島田:正直なところを聞きたいのですが、この先サイエンスライターは市場で需要があると思いますか?

堀川:需要はあると思います。今はネットで誰でも簡単に文章を書けるようになっているけど、だからこそ「誰が書いたか」の重要性は増しているはず。仕事として続けられるほどの信頼を得られるかどうか、シビアにジャッジされていると思います。クオリティの高い記事を提供するためには、専門的な内容について見識を深めることや、最新情報のキャッチアップも必要です。自戒の念を込めてですが。

また、サイエンスライターといっても、自分をどの位置に置くのか──例えば「速報性を重視」するのか「海外事情に強い」のか、「科学ファン以外にも響く」を目指すのか、そのへんの差別化も戦略として大事だと思います。もちろんオールマイティであれば最強ですが、私は独自の視点や切り口に力を入れて、なんとか険しい道を生き残りたいと思っています。島田さんはどうですか?

島田:今のところ、需要はありそうと感じています。一般向けの仕事としては、雑誌で記事を書いたり、ウェブメディアの編集をしたり。他の人が本を書くのをサポートすることもあります。

企業からの依頼で、医療機器メーカーや科学機器・試薬メーカーの製品パンフレットに掲載するユーザーインタビューをすることも。そうした機会で一般的に出回っていない話を聞けるので、いい情報源になっています。

島田の制作物の一部。単行本、雑誌、研究者向け情報誌など。

堀川:専門家向けなだけに高度な知識が要求されそうですが、確実に需要はありますよね。島田さんの仕事は幅広いです。

島田:いつクライアントから見切られるかわからないから、広げられるうちに広げておこうという不安の表れです(笑)

あと、ブログでいろいろ書く「種まき」もして、需要を呼び込む生存戦略を心がけています。「ブログを拝見して記事執筆をお願いしたい」という依頼もあるので、いくつかの種は開花に至っています。

堀川さんは、サイエンスライターとして目指すゴールはありますか?

堀川:単なる解説だけではなくて、科学に関わる人や場所、空気感など、自分が五感で感じ取ったものを伝えたいと思っています。ただ、明確なゴールは、現在はありません。

私は、ひとつのゴールに向かって突き進む人生に憧れを抱きつつも、いろいろもがきながら道を模索してきました。その結果、自分でも思いがけないかたちで、生業にしたいと思える今の仕事に出合うことができました。

なので、今後もゴールを決めてしまうことはあえてしないと思います。一歩進んだら視界が少し開けて、新しい世界が見えて、また次の一歩を踏み出せるのが楽しいので。過去の仕事で学んだことと、新しい仕事で知り得たことが、点と点を結ぶようにつながったとき、自分の中でなにか成長できたような気がして喜びを感じます。

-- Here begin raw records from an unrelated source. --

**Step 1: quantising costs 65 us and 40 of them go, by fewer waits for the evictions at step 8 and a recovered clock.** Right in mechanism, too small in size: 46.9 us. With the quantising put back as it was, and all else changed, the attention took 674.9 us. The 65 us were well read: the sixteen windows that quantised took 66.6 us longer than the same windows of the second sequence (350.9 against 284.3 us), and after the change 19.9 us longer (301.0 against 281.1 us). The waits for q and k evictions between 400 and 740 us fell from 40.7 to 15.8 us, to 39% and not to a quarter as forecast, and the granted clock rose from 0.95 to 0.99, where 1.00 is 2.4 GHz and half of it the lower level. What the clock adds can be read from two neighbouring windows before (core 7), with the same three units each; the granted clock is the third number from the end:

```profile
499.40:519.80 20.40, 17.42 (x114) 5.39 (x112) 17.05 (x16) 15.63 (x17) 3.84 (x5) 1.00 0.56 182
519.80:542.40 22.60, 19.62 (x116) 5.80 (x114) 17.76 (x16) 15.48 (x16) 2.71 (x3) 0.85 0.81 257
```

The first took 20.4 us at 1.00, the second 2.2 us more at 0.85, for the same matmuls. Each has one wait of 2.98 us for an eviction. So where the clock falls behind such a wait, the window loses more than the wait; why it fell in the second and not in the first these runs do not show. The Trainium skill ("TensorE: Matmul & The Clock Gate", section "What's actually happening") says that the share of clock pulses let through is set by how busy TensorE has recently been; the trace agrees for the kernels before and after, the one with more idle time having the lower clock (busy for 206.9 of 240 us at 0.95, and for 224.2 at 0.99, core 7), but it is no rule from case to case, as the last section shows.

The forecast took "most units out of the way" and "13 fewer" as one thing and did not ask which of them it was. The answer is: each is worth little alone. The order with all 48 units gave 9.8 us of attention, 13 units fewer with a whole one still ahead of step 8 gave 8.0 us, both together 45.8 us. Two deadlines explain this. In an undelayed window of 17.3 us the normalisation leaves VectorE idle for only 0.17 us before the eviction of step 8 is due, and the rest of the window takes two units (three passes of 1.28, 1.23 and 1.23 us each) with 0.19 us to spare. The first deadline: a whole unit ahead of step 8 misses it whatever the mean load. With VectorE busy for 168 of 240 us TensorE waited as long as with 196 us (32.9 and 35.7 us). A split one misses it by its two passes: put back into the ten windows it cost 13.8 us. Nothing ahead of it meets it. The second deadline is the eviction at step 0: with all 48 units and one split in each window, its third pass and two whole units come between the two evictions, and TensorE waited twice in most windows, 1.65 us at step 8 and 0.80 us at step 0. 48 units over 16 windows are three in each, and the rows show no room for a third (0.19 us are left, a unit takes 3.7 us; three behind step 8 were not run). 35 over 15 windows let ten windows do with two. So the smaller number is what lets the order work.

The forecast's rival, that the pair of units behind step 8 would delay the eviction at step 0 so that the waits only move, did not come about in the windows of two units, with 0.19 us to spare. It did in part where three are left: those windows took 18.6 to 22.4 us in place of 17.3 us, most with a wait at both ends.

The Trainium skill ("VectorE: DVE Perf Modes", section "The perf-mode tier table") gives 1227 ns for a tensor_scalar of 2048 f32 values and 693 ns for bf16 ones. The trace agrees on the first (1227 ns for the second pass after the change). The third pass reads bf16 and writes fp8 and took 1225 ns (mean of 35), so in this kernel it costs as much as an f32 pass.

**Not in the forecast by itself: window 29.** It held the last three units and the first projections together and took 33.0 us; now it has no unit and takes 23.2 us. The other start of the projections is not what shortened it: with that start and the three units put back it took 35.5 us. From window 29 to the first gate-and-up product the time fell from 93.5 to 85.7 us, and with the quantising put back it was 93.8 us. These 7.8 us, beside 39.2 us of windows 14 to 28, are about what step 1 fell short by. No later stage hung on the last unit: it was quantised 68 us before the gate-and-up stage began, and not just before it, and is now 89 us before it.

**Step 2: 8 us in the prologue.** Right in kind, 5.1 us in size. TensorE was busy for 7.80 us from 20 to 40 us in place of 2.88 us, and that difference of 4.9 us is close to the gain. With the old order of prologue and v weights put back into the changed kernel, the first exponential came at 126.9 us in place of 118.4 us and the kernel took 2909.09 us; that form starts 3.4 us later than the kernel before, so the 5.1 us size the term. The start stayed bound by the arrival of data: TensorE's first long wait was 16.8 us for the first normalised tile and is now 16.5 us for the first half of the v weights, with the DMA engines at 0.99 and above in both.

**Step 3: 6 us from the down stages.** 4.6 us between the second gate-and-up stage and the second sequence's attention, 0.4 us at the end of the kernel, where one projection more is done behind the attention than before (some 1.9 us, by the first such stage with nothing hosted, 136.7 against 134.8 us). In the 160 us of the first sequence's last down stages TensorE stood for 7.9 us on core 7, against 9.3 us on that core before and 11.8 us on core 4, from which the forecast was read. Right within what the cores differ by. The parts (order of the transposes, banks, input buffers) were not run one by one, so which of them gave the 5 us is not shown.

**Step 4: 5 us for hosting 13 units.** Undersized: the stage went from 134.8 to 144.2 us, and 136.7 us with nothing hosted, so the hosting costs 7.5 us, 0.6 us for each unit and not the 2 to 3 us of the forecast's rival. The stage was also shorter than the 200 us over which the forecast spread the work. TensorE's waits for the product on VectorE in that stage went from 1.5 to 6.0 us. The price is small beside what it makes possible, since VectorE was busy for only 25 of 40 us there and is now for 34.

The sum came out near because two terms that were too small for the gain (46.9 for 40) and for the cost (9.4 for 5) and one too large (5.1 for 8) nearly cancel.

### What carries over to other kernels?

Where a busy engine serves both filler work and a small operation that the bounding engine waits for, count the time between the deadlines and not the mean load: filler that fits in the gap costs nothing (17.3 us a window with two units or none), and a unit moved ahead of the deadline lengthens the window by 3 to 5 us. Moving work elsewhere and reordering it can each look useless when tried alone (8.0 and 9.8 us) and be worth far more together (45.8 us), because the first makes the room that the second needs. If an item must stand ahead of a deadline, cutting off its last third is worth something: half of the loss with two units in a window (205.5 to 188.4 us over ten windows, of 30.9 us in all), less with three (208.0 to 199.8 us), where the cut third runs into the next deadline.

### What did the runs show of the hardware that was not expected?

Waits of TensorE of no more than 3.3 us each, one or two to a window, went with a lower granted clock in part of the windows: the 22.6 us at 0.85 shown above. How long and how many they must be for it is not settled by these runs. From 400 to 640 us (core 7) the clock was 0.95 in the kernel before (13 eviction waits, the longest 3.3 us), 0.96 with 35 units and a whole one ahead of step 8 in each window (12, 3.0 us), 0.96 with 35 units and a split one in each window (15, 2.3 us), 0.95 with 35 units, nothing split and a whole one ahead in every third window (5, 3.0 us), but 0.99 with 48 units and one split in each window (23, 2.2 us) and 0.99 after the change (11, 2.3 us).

島田:私もゴールはないです。目の前の仕事について調べて書くだけで十分楽しいし、同じところからまた仕事の依頼があれば、前の仕事が評価されたという持続的なモチベーションにつながっているから。

堀川:まあ、楽しいだけではなくて、フリーランスなので収入面のリスクはありますけどね。

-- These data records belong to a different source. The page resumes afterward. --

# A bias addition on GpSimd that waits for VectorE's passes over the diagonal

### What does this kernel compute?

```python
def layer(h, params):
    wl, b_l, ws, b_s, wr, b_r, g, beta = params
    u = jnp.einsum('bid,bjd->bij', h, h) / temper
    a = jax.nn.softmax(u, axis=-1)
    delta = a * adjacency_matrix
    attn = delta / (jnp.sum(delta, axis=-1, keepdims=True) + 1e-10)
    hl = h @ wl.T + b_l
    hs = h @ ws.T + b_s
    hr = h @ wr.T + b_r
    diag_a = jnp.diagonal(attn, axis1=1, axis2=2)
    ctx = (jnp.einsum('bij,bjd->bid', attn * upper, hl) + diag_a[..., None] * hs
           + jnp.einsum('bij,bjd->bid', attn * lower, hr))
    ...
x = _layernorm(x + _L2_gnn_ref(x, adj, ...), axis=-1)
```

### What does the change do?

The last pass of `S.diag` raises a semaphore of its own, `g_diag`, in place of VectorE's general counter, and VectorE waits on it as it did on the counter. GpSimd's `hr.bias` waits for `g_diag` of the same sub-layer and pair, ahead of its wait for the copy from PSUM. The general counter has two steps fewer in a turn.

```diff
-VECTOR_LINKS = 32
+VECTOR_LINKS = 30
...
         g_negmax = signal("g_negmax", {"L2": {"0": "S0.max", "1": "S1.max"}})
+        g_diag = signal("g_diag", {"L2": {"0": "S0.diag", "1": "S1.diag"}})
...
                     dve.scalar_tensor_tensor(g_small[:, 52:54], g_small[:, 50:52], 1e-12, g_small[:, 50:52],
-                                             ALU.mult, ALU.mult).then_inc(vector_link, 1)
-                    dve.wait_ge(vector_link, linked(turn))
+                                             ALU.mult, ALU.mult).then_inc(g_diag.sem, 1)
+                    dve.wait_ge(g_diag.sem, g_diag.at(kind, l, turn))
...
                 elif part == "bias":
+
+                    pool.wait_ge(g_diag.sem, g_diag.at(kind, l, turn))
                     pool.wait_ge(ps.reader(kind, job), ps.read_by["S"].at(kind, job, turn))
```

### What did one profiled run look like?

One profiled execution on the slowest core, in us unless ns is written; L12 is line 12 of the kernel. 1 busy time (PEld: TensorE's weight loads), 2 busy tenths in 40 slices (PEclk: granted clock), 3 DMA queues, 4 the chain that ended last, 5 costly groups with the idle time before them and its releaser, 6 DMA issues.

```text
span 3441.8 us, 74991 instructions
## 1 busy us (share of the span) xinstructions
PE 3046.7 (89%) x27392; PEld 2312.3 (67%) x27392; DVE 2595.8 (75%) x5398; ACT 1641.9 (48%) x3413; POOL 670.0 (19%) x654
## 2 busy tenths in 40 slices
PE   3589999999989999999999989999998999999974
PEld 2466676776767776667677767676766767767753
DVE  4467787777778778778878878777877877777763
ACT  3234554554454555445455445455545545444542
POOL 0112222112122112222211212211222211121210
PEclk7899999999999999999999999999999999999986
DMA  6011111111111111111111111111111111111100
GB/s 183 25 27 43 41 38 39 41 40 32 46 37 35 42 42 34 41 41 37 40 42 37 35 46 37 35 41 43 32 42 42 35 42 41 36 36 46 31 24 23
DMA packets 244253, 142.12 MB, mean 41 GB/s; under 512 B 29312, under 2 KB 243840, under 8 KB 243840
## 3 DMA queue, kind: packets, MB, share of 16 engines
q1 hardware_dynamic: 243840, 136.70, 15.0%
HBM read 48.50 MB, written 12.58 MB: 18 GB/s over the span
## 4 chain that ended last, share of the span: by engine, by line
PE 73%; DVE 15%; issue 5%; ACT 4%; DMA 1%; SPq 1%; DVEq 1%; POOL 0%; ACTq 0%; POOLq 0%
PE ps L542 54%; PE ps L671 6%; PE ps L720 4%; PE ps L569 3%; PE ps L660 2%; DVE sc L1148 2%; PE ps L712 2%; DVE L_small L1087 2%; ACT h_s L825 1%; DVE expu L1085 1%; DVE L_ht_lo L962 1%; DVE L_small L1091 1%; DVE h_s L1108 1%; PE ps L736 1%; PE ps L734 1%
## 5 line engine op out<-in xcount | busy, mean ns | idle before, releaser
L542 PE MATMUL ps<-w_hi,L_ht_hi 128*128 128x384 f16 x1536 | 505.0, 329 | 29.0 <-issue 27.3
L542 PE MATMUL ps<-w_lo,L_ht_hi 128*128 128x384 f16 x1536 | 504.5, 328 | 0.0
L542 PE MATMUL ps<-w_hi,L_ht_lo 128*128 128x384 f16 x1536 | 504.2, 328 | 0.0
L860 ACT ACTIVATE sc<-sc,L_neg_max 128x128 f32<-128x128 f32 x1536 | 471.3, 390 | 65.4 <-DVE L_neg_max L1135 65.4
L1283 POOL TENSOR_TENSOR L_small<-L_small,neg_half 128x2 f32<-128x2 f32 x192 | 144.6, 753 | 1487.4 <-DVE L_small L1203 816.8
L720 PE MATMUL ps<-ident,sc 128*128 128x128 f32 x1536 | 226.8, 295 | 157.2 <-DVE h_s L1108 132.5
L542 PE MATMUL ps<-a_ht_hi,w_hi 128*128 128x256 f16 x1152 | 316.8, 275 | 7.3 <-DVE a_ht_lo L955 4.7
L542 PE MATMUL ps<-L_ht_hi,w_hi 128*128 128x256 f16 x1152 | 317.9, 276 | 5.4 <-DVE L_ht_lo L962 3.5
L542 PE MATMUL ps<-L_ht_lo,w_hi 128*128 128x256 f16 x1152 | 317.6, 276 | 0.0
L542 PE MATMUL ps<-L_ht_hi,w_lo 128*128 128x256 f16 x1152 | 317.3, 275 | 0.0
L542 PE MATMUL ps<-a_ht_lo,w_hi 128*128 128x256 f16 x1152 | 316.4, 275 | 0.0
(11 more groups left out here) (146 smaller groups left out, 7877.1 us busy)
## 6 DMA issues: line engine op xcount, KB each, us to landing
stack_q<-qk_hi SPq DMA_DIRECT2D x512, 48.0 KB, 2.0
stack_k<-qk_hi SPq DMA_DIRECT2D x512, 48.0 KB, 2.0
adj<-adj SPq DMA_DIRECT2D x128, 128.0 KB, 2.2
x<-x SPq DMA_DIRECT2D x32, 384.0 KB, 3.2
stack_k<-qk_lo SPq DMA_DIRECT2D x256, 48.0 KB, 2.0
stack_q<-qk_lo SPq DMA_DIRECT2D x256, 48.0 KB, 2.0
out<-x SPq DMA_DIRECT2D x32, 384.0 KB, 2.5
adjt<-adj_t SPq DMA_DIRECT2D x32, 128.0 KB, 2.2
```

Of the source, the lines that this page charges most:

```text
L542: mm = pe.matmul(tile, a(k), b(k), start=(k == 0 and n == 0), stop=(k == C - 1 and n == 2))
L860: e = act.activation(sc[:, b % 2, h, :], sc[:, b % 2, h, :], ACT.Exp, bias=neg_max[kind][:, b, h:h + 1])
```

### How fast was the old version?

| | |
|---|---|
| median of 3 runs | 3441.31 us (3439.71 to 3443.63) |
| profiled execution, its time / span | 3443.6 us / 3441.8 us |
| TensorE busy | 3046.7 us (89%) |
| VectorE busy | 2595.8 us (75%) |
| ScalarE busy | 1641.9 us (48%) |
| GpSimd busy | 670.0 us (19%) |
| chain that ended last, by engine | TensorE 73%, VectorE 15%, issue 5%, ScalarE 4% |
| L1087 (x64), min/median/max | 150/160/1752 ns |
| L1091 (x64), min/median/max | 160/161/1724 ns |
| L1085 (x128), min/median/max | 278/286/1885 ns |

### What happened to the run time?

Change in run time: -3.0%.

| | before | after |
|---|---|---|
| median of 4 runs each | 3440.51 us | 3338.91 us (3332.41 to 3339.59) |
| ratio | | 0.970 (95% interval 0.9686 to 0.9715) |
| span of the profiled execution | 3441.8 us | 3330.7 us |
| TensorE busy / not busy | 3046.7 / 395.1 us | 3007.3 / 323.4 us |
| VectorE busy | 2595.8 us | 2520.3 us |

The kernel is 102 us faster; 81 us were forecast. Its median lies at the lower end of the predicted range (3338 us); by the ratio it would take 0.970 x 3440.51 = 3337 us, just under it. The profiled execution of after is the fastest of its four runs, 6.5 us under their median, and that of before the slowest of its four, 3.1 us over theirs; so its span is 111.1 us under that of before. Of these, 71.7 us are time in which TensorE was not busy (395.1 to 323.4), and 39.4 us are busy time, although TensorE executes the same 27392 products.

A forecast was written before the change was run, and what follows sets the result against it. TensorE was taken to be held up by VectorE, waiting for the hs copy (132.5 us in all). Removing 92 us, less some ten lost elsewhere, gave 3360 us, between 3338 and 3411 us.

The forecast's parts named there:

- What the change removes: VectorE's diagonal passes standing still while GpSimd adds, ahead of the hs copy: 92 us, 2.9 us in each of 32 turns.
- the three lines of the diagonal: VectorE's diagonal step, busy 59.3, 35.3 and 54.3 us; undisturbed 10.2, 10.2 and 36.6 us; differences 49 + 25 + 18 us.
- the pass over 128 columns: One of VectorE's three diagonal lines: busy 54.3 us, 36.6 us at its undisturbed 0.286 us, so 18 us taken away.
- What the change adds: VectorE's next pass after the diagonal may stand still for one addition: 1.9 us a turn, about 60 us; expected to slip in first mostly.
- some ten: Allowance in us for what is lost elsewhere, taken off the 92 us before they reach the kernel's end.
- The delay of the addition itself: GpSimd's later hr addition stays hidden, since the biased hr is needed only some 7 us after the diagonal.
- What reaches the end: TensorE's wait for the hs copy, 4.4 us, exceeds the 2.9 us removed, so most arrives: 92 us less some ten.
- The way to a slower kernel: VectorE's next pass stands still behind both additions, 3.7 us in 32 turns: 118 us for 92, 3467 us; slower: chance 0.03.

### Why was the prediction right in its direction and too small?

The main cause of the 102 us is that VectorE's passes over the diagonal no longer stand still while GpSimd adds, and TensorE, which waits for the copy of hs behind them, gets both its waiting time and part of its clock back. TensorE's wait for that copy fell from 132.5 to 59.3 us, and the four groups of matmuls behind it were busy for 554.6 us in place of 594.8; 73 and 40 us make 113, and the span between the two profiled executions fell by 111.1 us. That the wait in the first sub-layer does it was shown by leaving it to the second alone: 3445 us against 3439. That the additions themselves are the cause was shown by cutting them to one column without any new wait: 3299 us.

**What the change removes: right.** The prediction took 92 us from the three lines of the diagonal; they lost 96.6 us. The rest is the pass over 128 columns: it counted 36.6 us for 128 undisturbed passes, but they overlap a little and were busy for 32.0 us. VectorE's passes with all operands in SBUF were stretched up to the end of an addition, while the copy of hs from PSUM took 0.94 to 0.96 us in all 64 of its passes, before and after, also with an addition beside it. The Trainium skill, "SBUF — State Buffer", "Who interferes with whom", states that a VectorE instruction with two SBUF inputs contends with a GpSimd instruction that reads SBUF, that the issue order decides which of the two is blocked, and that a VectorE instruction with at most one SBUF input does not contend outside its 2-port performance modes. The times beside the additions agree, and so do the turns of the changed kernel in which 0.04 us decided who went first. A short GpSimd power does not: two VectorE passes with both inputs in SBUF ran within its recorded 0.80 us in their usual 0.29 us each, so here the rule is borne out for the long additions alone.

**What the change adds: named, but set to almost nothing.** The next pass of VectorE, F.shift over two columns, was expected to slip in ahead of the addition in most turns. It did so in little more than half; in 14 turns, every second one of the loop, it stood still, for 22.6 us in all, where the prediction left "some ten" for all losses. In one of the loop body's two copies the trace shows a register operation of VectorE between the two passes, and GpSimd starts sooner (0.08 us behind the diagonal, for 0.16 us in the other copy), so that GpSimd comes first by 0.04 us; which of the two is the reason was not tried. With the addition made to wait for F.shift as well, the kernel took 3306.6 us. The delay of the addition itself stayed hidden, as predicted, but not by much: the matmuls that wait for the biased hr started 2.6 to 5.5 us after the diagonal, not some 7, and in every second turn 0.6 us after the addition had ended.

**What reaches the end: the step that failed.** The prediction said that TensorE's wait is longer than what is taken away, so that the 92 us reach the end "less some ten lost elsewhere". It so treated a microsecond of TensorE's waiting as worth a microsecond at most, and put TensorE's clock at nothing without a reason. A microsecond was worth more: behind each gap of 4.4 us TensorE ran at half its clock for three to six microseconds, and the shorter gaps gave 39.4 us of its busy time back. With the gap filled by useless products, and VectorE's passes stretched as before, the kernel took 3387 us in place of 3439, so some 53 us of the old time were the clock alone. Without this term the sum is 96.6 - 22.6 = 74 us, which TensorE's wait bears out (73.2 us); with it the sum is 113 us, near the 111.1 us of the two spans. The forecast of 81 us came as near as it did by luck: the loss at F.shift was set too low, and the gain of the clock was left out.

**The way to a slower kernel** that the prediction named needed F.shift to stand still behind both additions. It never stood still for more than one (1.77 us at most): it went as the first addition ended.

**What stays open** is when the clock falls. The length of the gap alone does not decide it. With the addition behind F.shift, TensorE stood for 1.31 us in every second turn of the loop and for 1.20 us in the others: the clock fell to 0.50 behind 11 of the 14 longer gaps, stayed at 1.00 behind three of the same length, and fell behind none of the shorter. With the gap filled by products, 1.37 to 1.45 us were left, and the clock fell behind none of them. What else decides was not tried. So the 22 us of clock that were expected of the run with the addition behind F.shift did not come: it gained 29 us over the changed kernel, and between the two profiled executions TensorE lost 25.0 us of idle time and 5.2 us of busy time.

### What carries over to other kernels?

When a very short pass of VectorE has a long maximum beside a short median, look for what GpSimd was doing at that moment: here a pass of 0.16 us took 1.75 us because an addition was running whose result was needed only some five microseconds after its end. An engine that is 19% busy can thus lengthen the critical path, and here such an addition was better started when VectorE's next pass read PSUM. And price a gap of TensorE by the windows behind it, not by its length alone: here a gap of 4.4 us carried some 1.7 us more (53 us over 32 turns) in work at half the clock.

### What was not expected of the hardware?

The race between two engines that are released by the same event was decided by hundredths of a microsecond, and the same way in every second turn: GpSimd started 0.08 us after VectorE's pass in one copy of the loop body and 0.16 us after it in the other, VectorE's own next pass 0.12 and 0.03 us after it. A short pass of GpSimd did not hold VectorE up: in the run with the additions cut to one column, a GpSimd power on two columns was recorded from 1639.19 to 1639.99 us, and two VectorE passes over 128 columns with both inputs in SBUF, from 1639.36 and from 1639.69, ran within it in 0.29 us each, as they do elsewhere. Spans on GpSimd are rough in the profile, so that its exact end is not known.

島田:なので僕は、「フリーランスはいいぞ、サイエンスライターはいいぞ」と、うかつに言わないようにしています。

堀川:私も自分には合っていると思いますが、人に安易におすすめはできません。私は転職を繰り返すなかで「やりたいこと」と「できること」が「仕事として成立するか」をすりあわせた結果、今の形になんとか落ち着いています。

これだ、と思う道が見つかったので、覚悟を決めて、あとはやるだけです!

編集後記

サイエンスライターという職業は「科学についてわかりやすく書く人」と思われるかもしれません。しかし、「わかりやすい」とは何か、突き詰めると意外に難しい問題です。

これに対して2人とも、常に情報収集をして、独自の視点から読者に紹介できるよう、試行錯誤を続けています。

人によって信条は違うため、ここで話したことがすべてのサイエンスライターに当てはまるわけではありません。こういう考えをもって科学の記事を書いている人たちがいる、ということだけでも知っていただければ幸いです。